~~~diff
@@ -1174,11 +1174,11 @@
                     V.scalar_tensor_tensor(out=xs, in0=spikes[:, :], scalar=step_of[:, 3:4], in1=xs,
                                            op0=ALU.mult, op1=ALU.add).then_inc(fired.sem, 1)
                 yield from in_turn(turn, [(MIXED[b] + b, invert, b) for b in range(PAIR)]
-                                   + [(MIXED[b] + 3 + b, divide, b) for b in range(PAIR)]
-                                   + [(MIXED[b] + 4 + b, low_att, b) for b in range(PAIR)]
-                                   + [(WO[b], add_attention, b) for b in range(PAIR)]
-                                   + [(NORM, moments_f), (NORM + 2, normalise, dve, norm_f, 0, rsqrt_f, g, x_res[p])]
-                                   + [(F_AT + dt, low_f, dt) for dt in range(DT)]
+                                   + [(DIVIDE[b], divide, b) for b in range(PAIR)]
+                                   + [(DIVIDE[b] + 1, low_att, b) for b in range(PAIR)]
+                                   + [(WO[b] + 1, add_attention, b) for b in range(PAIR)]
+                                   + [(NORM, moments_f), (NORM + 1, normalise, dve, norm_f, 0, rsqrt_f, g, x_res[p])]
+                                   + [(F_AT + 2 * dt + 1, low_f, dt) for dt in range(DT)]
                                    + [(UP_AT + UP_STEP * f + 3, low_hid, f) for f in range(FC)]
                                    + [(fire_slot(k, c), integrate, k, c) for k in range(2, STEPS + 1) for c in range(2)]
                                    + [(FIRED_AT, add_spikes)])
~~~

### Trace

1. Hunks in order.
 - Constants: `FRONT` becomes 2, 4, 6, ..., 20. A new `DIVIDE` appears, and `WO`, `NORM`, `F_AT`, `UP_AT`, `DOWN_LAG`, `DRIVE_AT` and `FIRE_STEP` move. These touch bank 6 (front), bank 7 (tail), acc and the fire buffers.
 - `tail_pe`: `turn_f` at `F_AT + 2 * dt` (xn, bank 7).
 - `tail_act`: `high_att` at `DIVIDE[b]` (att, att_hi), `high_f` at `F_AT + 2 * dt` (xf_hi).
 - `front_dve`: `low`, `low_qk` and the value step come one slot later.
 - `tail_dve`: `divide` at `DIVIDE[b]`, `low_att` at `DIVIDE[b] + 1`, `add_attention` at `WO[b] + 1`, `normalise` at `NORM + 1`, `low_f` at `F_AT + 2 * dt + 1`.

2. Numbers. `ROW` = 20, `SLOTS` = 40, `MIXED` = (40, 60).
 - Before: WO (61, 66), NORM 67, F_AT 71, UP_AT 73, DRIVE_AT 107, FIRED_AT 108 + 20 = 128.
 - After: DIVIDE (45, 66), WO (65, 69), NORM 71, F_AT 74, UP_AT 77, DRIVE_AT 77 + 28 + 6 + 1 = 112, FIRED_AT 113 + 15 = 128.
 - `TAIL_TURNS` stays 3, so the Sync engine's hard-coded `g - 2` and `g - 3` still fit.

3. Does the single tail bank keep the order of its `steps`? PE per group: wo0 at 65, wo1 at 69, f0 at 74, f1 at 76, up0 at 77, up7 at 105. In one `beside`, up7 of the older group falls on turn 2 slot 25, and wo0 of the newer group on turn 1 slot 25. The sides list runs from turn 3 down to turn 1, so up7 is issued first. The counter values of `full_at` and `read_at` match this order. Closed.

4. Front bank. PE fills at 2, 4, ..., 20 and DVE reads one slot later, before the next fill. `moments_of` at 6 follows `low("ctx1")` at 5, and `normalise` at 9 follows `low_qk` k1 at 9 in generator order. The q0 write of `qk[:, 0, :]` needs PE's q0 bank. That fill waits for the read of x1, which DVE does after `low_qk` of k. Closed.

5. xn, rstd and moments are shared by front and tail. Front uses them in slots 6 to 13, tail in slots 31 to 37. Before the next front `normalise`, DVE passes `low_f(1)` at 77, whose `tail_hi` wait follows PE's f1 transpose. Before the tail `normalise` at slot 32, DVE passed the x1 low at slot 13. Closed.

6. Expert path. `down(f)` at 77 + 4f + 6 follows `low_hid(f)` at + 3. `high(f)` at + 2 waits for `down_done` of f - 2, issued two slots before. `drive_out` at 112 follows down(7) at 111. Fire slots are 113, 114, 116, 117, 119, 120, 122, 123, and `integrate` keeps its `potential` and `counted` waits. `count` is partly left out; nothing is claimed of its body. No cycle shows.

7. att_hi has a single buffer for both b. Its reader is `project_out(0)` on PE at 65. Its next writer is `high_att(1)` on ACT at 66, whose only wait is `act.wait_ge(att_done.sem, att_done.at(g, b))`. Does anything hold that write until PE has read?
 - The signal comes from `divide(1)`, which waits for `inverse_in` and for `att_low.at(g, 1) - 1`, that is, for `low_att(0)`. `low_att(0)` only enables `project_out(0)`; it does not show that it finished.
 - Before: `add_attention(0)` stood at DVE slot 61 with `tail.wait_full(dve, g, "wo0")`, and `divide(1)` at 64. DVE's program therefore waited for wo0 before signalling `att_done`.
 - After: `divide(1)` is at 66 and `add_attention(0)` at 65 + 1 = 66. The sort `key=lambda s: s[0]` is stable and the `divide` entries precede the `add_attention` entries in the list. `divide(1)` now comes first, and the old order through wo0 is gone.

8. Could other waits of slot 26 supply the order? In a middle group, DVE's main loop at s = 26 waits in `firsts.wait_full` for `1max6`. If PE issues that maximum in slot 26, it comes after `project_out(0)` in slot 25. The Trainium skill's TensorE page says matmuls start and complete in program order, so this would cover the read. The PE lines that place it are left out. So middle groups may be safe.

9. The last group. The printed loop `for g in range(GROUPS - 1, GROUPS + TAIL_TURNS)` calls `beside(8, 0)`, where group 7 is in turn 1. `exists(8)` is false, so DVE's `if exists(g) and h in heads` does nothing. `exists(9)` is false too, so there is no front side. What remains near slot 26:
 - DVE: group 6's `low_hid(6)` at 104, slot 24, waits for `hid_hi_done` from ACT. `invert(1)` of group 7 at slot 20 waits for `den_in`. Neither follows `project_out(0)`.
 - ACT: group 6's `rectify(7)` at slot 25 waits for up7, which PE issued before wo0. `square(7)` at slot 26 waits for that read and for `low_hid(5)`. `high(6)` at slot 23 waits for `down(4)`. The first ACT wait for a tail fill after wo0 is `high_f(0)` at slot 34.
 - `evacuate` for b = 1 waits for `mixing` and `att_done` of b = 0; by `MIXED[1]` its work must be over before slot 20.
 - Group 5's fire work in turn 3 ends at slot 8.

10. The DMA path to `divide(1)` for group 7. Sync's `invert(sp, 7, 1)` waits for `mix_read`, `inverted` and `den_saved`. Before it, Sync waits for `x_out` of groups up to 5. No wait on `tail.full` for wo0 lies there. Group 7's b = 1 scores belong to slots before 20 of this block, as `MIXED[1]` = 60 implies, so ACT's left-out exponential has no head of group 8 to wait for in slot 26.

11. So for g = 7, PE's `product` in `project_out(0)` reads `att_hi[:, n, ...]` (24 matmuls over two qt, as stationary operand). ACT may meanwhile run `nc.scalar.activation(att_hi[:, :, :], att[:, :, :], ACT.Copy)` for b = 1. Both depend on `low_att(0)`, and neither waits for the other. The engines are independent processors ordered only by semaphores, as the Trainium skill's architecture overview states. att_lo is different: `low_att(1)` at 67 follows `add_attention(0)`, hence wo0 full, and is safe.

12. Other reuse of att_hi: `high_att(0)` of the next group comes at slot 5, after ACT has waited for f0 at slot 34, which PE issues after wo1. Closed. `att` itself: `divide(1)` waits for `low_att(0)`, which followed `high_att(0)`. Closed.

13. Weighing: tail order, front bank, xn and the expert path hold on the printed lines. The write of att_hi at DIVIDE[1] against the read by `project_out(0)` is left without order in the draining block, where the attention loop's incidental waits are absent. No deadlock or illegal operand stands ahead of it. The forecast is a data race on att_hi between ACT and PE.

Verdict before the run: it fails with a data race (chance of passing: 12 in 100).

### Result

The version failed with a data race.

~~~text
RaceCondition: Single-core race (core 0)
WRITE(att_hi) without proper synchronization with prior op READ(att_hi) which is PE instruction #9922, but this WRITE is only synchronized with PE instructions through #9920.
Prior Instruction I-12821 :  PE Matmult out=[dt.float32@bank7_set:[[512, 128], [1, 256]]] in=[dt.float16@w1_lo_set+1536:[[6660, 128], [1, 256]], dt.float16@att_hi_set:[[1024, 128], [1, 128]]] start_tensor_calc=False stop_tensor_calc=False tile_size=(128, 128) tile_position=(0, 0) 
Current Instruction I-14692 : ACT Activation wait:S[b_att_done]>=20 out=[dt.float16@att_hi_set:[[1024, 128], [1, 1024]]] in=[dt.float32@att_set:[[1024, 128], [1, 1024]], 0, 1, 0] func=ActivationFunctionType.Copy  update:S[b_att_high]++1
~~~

Exercise requirements
Using the data above, reproduce exactly the lines from the line that contains "one slot later." through the line that contains "stays 3, so", including both.

Result for this task
 - `front_dve`: `low`, `low_qk` and the value step come one slot later.
 - `tail_dve`: `divide` at `DIVIDE[b]`, `low_att` at `DIVIDE[b] + 1`, `add_attention` at `WO[b] + 1`, `normalise` at `NORM + 1`, `low_f` at `F_AT + 2 * dt + 1`.

2. Numbers. `ROW` = 20, `SLOTS` = 40, `MIXED` = (40, 60).
 - Before: WO (61, 66), NORM 67, F_AT 71, UP_AT 73, DRIVE_AT 107, FIRED_AT 108 + 20 = 128.
 - After: DIVIDE (45, 66), WO (65, 69), NORM 71, F_AT 74, UP_AT 77, DRIVE_AT 77 + 28 + 6 + 1 = 112, FIRED_AT 113 + 15 = 128.
 - `TAIL_TURNS` stays 3, so the Sync engine's hard-coded `g - 2` and `g - 3` still fit.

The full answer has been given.